If the effector is the child of an object outside of its own chain (that is, you have parented it to a different object), it will behave as if it is still in the chain until you animate its translation. At that point, the effector is locked in the local space of its parent and you won’t be able to control it by manipulating its parent. The parent acts as an “anchor” for any animation on the effector, but it can’t create IK behavior (that is, it can’t solve the chain).

The only way to invoke IK is by directly manipulating or keying the effector, or by using the Force IK option (see Forcing the Effector’s Position).

For more information on how the effector works with IK, see Choosing How an IK Chain Reaches Its Goal.

Animating the Effectors Translation

Animating the translation of the effectors is the most basic way of animating chains with IK. You don’t usually animate the effector directly; instead, you animate the rig control object that is constrained to the effector.

For more information on animating transformations in general, see Animating Transformations [Animation].

To animate the effectors translation

1. Select the chain’s effector or the rig control object that is constrained to the effector.

2. Click the Translate (t) button on the Transform panel or press V.

3. Move the effector so that the chain is in the position you want.

4. Key the translation values by clicking the keyframe icon, or pressing K, or by choosing Animation > Set Key from the Animation panel.

5. To animate your chain, move the timeline pointer and invoke IK by moving the effector to another position and setting another key.

Here, the chain is animated by keying the effector’s translation at frames 1 and 10. The joint angles at each inbetween frame are solved.

 By default, when you create a chain in Softimage, the effector is a child of the chain root, and you animate the effector in local space. However, if you drew the chain using the Create > Skeleton > SI|3D Drawing command, you must animate the effector’s position in global space. To do this, you must deactivate the effector’s Local Transform options for inheriting its Position and Orientation from its parent (see Animating Transformations in Hierarchies [Animation]).

Animating on a Path

You can also translate chains by constraining them to a path or a trajectory:

1. Create a curve for a path and select the chain’s effector to be constrained to the path.

2. Choose Create > Path > Set Path in the Animate toolbar and follow the steps as described in Setting Objects on Paths [Animation].

When the sequence is played back, the effector translates along the path just like any other object. However, since the effector is part of a chain, the principles of IK are applied to the rest of the chain.

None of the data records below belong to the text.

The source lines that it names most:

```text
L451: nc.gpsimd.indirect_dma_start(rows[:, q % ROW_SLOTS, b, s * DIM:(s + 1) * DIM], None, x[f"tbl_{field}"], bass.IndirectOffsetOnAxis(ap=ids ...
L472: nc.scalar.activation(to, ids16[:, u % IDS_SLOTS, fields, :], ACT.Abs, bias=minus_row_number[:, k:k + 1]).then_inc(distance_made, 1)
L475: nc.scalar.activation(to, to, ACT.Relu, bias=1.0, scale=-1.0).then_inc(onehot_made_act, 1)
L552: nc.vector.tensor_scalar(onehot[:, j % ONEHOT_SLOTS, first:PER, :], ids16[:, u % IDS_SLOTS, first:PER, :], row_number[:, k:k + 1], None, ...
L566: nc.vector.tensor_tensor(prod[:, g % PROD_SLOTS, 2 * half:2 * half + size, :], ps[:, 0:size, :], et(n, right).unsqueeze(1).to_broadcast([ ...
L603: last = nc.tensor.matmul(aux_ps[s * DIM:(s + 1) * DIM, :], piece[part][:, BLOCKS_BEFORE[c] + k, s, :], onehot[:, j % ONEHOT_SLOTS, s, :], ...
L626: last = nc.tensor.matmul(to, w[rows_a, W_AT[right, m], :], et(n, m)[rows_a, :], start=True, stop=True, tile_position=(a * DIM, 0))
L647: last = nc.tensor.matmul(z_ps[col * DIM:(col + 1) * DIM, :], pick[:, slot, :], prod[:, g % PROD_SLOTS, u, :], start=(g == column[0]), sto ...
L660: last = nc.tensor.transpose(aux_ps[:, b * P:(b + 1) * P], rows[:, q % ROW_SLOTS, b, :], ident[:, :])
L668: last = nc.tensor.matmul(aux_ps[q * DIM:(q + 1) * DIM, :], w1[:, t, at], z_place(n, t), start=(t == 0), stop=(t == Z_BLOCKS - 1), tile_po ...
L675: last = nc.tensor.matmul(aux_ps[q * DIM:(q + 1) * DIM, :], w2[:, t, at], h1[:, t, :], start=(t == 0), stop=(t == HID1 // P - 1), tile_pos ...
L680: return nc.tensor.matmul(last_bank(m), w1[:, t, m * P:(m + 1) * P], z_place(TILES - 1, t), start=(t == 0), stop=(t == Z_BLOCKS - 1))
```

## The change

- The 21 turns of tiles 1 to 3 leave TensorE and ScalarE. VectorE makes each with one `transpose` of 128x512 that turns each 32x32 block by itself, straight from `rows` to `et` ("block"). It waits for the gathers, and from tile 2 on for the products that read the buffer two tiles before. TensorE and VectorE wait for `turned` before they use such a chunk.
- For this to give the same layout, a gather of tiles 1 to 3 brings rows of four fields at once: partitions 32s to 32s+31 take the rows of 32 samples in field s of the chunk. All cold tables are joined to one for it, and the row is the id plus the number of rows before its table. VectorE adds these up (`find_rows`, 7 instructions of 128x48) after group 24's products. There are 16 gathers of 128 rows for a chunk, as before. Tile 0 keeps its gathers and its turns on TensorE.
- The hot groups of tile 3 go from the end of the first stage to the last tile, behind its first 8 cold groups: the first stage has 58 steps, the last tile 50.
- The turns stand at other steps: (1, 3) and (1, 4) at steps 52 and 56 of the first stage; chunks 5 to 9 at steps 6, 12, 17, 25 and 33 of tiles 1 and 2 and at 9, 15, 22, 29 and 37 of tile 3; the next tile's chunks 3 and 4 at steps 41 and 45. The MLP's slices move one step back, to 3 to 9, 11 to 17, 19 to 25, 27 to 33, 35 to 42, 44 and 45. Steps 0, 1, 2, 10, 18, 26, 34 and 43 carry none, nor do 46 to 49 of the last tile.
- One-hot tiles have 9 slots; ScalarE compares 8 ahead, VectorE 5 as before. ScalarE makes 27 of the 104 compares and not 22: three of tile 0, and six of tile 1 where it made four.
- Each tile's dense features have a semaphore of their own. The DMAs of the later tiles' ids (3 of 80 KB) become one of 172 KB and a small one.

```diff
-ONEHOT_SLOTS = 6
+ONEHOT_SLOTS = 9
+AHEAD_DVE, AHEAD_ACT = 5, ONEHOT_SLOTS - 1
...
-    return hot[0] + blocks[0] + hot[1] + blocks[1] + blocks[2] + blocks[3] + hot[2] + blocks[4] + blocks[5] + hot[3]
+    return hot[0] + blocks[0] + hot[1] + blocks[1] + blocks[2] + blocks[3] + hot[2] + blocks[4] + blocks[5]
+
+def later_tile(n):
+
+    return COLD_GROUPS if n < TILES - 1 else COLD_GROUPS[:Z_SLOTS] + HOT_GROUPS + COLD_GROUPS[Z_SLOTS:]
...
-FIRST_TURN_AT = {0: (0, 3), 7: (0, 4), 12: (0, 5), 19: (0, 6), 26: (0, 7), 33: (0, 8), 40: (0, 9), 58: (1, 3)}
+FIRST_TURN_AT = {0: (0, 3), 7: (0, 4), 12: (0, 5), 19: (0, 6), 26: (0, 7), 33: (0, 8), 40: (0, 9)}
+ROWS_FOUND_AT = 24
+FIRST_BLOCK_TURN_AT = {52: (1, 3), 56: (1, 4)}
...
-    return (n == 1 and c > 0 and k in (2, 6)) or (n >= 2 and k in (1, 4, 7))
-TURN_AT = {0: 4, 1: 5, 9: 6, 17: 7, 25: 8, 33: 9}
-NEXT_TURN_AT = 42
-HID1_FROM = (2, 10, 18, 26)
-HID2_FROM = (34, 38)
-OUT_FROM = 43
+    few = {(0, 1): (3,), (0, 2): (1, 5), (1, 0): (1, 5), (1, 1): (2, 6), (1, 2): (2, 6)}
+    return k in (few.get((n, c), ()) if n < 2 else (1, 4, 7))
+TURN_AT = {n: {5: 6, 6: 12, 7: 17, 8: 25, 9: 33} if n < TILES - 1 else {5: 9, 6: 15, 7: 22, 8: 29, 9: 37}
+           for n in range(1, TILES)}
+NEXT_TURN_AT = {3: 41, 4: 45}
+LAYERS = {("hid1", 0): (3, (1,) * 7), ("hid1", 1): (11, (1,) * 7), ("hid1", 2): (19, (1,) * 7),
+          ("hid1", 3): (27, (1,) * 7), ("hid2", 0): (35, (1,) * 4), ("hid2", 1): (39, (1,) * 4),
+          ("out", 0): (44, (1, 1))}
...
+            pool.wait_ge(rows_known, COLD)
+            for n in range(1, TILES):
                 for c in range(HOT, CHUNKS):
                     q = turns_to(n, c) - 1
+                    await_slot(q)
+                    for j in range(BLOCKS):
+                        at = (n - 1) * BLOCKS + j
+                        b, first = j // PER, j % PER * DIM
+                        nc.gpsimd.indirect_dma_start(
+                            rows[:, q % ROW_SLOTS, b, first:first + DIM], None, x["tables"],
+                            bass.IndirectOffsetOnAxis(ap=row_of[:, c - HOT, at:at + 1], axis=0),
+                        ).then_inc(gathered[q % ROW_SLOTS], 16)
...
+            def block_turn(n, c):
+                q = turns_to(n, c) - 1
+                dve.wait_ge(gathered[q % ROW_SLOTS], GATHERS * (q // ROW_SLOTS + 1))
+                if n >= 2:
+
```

On the left, the curve is the path.

On the right, the effector is animated along the path.

Controlling an IK Chains Orientation

Although the orientation of the chain’s plane is set up when you draw a chain, there are a number of ways in which you can change it to solve certain problems. For example, you can change a chain’s preferred axis from the default Z or use special constraints to manipulate your chain to prevent flipping.

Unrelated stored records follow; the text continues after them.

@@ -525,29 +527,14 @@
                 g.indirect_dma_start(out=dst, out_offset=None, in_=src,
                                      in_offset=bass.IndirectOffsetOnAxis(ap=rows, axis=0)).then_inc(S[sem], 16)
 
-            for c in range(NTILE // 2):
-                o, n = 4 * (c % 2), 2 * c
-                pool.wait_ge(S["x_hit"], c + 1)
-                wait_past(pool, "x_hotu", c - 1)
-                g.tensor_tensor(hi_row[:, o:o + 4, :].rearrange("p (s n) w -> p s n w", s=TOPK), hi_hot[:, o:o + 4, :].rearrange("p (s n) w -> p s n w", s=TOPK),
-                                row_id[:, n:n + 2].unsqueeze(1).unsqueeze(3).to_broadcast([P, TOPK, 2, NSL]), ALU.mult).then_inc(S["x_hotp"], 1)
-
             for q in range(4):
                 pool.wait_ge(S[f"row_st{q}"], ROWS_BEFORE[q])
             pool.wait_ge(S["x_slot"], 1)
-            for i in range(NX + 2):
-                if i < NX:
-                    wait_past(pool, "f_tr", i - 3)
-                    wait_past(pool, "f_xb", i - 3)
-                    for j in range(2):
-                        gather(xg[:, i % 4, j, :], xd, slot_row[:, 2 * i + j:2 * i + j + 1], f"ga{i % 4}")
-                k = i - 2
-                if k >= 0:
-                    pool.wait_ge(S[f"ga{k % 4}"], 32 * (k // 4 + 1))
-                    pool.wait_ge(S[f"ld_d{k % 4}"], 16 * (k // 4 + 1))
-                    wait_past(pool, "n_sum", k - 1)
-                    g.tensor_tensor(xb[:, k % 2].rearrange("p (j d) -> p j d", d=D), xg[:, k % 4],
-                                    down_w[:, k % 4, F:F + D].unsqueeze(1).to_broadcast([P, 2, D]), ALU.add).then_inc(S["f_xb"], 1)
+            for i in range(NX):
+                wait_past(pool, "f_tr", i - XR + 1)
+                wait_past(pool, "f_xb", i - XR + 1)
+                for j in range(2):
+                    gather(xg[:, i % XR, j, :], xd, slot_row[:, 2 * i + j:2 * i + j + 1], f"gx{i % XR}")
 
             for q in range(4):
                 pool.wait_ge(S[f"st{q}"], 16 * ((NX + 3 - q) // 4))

For instance, you may draw a two-joint arm chain vertically for a character’s arms to swing naturally when it walks.

• If this character raises its arm to point at the sky, the chain will remain oriented in a vertical plane.

• If, however, you want the arm to rotate to another plane, as if the elbow were to rotate up to achieve a more horizontal orientation, then you need to use a special constraint to control the joints’ orientation.

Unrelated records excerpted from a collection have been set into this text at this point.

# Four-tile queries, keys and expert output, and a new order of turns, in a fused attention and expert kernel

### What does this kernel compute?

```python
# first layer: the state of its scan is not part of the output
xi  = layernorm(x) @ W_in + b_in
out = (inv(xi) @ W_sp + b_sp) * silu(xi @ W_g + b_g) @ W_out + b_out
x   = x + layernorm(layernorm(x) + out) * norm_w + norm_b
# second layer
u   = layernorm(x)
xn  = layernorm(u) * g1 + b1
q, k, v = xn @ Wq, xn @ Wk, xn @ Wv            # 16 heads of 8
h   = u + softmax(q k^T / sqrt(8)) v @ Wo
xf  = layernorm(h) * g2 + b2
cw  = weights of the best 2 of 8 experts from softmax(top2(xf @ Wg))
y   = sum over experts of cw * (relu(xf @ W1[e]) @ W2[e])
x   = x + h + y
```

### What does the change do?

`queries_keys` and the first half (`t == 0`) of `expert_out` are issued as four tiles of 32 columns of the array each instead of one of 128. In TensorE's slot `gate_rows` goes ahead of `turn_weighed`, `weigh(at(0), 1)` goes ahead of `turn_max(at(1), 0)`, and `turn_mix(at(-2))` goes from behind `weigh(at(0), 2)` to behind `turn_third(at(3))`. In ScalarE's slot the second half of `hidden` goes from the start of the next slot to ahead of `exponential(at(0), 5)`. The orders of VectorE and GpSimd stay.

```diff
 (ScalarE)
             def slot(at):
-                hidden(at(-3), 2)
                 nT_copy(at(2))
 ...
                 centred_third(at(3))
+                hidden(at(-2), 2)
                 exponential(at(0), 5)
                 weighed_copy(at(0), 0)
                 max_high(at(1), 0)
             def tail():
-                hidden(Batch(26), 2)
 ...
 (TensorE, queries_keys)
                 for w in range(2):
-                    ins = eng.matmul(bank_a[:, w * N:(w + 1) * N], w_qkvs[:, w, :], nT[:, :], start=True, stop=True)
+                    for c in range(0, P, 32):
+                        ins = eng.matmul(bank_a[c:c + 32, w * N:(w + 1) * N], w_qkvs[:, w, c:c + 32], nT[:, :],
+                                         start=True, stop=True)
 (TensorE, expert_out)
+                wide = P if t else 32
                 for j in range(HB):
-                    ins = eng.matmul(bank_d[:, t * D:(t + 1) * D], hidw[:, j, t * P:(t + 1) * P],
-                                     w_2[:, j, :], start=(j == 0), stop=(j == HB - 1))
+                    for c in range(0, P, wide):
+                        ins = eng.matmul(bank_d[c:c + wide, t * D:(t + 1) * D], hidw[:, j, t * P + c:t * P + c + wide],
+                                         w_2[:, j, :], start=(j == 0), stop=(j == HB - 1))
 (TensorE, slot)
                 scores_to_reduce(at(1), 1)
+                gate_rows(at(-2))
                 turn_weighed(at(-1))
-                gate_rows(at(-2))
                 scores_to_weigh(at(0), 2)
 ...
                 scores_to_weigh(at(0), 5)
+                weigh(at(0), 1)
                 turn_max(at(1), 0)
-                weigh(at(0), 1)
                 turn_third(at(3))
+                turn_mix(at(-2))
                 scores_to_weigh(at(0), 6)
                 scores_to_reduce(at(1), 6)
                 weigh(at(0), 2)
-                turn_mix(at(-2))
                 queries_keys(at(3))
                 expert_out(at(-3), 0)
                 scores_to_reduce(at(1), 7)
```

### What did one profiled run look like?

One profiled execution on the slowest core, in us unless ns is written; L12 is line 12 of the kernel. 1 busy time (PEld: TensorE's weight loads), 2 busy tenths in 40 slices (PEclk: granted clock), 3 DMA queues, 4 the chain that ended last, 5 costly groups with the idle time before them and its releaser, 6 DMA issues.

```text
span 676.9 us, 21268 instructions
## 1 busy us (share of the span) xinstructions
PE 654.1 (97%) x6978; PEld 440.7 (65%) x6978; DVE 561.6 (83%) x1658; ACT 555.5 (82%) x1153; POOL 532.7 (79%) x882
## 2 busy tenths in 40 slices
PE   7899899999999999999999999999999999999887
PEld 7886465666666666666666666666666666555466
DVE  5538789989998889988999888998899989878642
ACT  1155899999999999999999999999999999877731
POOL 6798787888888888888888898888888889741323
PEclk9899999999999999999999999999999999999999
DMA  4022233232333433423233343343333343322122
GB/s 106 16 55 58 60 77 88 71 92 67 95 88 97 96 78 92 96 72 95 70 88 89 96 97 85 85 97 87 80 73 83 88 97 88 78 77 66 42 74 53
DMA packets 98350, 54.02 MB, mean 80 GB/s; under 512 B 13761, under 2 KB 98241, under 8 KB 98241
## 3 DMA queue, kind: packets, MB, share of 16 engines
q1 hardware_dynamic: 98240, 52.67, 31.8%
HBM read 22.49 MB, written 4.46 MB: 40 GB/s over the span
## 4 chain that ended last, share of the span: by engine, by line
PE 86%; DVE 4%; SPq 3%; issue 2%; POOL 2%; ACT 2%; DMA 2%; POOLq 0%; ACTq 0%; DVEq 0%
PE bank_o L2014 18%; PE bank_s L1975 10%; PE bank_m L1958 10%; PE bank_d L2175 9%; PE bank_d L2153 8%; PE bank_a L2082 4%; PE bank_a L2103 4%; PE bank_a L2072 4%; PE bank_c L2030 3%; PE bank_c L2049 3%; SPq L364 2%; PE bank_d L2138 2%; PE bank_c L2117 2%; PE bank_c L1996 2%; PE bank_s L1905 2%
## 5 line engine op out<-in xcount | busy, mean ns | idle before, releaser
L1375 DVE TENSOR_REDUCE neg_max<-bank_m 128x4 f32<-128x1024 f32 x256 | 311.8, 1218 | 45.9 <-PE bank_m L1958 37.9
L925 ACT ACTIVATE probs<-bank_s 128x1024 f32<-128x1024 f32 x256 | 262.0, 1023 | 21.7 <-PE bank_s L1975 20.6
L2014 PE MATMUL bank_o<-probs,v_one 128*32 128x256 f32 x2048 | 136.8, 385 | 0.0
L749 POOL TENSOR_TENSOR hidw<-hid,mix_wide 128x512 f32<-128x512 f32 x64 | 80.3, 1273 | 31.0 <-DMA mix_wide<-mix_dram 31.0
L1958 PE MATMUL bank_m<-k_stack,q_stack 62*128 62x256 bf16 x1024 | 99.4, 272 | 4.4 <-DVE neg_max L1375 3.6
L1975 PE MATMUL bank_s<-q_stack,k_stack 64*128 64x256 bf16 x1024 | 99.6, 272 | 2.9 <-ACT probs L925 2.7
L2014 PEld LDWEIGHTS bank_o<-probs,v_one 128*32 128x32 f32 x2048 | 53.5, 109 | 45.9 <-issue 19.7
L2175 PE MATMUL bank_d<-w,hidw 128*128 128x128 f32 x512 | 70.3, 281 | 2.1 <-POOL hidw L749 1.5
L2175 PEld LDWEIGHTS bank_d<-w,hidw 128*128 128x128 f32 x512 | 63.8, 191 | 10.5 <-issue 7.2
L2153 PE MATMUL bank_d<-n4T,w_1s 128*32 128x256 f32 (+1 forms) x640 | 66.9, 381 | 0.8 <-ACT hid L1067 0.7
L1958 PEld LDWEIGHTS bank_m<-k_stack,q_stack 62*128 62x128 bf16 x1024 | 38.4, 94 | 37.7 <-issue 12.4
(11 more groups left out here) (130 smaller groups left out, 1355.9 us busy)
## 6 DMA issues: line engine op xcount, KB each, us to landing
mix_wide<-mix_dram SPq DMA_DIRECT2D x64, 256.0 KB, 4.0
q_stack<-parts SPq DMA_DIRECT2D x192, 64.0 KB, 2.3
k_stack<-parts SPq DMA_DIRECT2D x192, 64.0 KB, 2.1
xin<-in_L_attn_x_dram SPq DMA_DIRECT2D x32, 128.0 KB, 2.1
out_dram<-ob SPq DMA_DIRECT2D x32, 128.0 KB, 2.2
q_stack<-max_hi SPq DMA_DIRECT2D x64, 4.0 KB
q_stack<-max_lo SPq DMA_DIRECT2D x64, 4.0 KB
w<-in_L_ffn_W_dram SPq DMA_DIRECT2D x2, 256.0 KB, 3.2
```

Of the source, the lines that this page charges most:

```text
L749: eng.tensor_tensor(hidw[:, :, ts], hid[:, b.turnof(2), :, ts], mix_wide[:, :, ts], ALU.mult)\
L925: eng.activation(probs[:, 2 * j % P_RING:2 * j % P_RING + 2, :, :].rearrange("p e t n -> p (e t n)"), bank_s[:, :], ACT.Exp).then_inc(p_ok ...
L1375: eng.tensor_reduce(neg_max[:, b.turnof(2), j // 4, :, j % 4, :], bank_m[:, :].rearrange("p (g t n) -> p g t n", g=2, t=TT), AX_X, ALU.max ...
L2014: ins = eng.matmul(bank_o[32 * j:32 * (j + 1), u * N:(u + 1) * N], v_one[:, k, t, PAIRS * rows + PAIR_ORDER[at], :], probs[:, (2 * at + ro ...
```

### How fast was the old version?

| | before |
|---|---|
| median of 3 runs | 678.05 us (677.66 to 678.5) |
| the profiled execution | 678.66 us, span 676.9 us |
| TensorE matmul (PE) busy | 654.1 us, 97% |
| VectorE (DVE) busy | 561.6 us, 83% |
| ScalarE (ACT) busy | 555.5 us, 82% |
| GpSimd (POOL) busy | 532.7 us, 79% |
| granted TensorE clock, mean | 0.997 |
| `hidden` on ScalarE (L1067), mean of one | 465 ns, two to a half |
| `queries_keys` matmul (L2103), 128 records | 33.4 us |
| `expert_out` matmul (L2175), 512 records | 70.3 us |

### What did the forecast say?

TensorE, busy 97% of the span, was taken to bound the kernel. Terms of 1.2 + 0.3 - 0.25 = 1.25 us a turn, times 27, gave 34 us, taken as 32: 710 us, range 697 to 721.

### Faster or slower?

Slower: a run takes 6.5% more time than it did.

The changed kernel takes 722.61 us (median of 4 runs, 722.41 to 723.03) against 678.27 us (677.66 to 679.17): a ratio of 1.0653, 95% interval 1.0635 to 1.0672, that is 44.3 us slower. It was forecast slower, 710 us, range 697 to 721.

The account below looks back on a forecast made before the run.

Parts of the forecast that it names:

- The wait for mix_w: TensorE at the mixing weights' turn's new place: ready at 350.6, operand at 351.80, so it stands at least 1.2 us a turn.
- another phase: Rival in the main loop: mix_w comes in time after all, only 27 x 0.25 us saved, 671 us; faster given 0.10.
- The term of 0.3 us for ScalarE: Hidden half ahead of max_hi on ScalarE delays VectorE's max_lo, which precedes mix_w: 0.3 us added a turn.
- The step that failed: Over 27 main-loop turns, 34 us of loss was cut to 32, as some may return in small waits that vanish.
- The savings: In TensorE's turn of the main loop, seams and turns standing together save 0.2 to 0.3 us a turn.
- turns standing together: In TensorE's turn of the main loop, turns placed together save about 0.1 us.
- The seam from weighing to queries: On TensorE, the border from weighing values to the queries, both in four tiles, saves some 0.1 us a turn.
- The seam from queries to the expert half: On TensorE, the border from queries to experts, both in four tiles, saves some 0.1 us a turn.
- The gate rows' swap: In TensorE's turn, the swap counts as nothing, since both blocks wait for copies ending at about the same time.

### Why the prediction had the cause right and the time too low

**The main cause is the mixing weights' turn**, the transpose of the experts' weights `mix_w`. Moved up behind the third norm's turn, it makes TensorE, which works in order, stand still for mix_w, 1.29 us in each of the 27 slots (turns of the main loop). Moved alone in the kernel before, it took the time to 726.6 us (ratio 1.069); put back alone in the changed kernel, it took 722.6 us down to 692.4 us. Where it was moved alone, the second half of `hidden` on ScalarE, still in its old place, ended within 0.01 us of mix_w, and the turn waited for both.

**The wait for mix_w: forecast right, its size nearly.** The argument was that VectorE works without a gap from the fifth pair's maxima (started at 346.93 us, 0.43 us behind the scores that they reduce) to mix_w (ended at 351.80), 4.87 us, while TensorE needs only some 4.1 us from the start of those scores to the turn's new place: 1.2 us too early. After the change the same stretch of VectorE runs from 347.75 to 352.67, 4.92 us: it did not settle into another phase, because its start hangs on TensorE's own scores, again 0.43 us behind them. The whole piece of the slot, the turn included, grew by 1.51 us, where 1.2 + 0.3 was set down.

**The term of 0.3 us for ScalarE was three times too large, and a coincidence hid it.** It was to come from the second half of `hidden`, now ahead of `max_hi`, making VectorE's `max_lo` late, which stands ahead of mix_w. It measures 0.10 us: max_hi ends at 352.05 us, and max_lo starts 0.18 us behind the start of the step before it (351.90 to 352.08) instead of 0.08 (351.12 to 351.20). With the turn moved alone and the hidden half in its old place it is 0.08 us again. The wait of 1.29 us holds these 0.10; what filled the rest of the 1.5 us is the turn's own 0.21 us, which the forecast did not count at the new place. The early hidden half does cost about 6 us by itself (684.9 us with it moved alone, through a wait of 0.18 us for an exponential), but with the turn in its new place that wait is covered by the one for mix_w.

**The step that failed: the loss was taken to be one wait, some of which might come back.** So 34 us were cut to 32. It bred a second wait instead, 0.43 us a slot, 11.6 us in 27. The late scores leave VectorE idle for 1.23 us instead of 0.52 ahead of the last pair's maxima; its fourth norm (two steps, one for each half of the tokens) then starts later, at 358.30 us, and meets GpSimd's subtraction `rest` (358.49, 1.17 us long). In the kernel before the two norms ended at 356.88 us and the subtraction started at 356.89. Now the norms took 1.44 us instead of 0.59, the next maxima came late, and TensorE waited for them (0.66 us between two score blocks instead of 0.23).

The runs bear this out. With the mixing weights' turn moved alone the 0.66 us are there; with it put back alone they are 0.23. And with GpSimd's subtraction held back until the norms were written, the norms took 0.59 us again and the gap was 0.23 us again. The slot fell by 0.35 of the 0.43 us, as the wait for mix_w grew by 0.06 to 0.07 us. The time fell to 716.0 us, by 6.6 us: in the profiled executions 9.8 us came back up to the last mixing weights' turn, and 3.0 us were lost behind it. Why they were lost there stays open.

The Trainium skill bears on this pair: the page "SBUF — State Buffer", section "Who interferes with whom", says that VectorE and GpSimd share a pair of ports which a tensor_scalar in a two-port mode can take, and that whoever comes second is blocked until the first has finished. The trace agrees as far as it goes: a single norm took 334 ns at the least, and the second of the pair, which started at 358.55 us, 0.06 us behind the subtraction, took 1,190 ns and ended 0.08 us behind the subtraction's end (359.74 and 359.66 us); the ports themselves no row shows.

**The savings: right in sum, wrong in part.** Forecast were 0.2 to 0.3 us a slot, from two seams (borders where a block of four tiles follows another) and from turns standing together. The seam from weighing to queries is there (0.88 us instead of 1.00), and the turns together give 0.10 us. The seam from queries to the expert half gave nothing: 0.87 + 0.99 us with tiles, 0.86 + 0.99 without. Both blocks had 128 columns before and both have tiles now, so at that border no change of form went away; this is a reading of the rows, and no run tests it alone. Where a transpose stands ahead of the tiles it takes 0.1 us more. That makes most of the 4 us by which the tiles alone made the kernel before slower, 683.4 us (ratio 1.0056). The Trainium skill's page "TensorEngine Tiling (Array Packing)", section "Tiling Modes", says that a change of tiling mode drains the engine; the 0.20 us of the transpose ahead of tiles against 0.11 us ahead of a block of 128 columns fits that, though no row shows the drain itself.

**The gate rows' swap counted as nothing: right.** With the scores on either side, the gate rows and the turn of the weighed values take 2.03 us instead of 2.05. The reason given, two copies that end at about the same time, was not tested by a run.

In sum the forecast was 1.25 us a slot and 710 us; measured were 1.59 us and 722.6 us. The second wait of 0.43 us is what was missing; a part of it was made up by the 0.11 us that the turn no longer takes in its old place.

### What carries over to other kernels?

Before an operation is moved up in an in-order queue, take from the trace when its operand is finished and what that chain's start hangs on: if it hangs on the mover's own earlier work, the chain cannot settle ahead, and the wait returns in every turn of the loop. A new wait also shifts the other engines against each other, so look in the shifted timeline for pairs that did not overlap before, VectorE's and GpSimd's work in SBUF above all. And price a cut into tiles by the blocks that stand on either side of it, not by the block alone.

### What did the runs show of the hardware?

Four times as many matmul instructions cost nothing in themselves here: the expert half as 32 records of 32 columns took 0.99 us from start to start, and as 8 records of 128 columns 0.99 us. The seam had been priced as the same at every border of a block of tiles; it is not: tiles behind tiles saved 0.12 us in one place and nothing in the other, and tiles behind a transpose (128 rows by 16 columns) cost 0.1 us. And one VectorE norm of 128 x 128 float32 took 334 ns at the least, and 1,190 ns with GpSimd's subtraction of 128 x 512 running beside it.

You can control the orientation of a chain to help you avoid problems with the chain flipping. Chain flipping occurs when the effector of a 2D or 3D IK chain gets close to the chain root. When this happens, the general orientation of the chain changes very quickly as the effector crosses the preferred axis.

There are three things you can do to help with this problem:

• Show the chain root’s critical zones — see Displaying Critical Zones for IK Chains.

• Constrain the chain’s up-vector (direction), as described in Constraining the Chain’s Up Vector (Direction).

• Constrain the chain’s preferred axis of rotation, as described in Constraining the Preferred Axis of Rotation.